Source records
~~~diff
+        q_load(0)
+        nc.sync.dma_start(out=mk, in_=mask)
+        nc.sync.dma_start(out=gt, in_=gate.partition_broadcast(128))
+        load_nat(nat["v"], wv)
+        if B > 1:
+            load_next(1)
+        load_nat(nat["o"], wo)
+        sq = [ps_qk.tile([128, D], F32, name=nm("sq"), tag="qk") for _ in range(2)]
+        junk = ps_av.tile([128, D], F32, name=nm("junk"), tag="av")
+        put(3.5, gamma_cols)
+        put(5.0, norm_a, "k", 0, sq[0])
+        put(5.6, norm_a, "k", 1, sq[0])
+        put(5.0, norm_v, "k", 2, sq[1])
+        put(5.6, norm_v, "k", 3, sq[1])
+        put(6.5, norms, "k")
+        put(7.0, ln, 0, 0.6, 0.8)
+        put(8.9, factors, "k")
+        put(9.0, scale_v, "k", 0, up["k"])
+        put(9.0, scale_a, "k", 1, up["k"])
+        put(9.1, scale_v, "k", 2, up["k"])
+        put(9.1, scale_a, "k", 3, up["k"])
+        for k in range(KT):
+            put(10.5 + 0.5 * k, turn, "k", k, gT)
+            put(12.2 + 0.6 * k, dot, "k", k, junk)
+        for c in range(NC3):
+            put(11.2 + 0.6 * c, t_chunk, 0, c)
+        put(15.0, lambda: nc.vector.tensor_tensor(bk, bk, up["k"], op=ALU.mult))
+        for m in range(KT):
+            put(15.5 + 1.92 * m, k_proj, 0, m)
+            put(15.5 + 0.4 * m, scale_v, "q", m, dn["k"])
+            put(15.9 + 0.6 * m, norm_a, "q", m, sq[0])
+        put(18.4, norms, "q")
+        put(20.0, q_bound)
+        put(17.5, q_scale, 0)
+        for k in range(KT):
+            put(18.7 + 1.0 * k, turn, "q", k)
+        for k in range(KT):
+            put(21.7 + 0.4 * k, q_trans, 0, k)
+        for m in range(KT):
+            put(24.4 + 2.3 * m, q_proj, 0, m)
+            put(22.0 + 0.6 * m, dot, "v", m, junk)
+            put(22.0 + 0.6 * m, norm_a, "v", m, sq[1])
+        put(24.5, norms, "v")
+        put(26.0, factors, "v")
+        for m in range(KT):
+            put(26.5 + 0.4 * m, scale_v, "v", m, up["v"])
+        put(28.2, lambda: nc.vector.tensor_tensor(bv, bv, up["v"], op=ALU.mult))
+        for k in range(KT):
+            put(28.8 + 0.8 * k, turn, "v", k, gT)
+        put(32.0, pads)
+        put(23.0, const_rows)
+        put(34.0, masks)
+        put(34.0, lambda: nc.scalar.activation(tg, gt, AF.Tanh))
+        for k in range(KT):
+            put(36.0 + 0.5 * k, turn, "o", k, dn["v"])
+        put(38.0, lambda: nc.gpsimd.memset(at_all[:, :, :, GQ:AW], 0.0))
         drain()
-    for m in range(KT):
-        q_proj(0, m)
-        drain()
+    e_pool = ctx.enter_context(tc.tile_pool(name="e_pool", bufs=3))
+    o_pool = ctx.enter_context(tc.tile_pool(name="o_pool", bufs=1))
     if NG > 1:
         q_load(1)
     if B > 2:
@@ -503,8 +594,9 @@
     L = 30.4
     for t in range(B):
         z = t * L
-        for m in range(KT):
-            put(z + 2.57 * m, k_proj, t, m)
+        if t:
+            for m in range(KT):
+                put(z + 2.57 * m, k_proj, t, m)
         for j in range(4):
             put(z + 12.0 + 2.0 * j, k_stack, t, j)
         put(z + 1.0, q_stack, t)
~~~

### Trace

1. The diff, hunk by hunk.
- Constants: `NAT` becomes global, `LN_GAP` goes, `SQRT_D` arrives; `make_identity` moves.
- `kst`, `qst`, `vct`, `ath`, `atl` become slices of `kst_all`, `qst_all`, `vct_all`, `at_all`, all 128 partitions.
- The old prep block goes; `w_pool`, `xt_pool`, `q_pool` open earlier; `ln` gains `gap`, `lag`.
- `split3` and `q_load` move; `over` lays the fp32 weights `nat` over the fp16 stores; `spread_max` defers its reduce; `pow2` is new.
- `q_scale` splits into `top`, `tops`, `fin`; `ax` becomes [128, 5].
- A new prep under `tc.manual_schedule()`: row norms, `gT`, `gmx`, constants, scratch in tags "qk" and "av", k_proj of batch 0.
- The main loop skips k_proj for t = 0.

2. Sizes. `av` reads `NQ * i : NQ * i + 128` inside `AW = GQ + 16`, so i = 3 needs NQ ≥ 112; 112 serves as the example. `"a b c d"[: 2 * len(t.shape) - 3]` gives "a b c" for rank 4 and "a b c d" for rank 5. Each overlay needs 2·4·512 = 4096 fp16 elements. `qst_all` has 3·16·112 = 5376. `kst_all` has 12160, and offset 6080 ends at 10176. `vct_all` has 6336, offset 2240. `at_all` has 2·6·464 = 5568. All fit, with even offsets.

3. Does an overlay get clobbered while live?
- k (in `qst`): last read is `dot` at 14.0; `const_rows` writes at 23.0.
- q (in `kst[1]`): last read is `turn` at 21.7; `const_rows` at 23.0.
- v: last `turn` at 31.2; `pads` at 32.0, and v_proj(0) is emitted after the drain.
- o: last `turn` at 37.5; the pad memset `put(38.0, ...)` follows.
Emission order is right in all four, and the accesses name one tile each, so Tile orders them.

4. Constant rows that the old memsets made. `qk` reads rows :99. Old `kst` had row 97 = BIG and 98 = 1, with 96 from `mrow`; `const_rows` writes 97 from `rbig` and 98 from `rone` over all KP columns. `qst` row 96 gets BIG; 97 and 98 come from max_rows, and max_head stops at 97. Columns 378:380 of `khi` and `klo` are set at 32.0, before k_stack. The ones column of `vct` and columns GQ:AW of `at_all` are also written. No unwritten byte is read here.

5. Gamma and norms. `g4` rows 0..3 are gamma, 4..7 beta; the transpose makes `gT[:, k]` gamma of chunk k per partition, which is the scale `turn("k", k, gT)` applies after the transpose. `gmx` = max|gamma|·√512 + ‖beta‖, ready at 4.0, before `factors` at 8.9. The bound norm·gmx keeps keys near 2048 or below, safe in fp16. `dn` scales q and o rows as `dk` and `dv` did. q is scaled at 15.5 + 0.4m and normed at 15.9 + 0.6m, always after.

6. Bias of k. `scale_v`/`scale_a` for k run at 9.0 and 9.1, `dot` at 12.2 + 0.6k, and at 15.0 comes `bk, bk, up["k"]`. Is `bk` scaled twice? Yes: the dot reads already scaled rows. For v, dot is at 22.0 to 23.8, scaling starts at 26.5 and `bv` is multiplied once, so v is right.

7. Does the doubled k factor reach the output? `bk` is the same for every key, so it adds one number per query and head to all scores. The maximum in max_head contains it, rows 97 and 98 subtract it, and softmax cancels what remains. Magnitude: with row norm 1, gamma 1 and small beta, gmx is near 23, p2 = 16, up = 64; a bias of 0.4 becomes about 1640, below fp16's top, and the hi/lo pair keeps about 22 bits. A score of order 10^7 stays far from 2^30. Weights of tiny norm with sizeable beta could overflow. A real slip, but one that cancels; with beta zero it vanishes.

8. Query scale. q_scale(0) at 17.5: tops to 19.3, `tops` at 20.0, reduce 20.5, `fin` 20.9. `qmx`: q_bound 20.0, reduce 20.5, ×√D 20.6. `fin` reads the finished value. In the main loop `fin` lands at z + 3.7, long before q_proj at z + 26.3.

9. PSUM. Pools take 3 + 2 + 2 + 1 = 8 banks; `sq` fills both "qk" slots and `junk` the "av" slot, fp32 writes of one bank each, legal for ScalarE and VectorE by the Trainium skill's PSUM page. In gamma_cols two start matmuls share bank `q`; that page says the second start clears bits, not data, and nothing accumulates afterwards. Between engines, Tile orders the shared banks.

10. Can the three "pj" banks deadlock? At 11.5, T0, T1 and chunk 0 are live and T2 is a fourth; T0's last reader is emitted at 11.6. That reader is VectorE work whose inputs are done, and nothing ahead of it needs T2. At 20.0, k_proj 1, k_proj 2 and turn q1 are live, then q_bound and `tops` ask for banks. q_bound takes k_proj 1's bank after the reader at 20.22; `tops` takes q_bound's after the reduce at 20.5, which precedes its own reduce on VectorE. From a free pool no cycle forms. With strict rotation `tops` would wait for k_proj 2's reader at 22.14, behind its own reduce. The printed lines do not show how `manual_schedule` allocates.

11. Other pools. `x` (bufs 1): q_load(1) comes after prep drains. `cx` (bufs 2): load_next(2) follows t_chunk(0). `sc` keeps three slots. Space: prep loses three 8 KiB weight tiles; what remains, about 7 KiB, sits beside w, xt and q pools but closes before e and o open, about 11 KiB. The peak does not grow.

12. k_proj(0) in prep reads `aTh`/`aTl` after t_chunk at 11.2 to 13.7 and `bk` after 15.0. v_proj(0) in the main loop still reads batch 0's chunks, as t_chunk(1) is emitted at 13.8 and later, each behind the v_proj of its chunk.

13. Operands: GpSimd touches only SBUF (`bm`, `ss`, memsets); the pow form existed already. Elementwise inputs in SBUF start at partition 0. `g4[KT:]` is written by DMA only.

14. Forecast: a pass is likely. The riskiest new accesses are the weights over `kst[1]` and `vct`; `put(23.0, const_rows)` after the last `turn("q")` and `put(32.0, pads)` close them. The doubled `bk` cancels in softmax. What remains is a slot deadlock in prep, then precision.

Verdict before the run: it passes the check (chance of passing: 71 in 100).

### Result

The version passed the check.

What you are asked to do
Reproduce exactly the stretch of lines that starts at the one containing "11. Other pools." and ends with the final line of the data, including both ends and nothing more.

Solution to this problem
11. Other pools. `x` (bufs 1): q_load(1) comes after prep drains. `cx` (bufs 2): load_next(2) follows t_chunk(0). `sc` keeps three slots. Space: prep loses three 8 KiB weight tiles; what remains, about 7 KiB, sits beside w, xt and q pools but closes before e and o open, about 11 KiB. The peak does not grow.

12. k_proj(0) in prep reads `aTh`/`aTl` after t_chunk at 11.2 to 13.7 and `bk` after 15.0. v_proj(0) in the main loop still reads batch 0's chunks, as t_chunk(1) is emitted at 13.8 and later, each behind the v_proj of its chunk.

13. Operands: GpSimd touches only SBUF (`bm`, `ss`, memsets); the pow form existed already. Elementwise inputs in SBUF start at partition 0. `g4[KT:]` is written by DMA only.

14. Forecast: a pass is likely. The riskiest new accesses are the weights over `kst[1]` and `vct`; `put(23.0, const_rows)` after the last `turn("q")` and `put(32.0, pads)` close them. The doubled `bk` cancels in softmax. What remains is a slot deadlock in prep, then precision.

Verdict before the run: it passes the check (chance of passing: 71 in 100).

### Result

The version passed the check.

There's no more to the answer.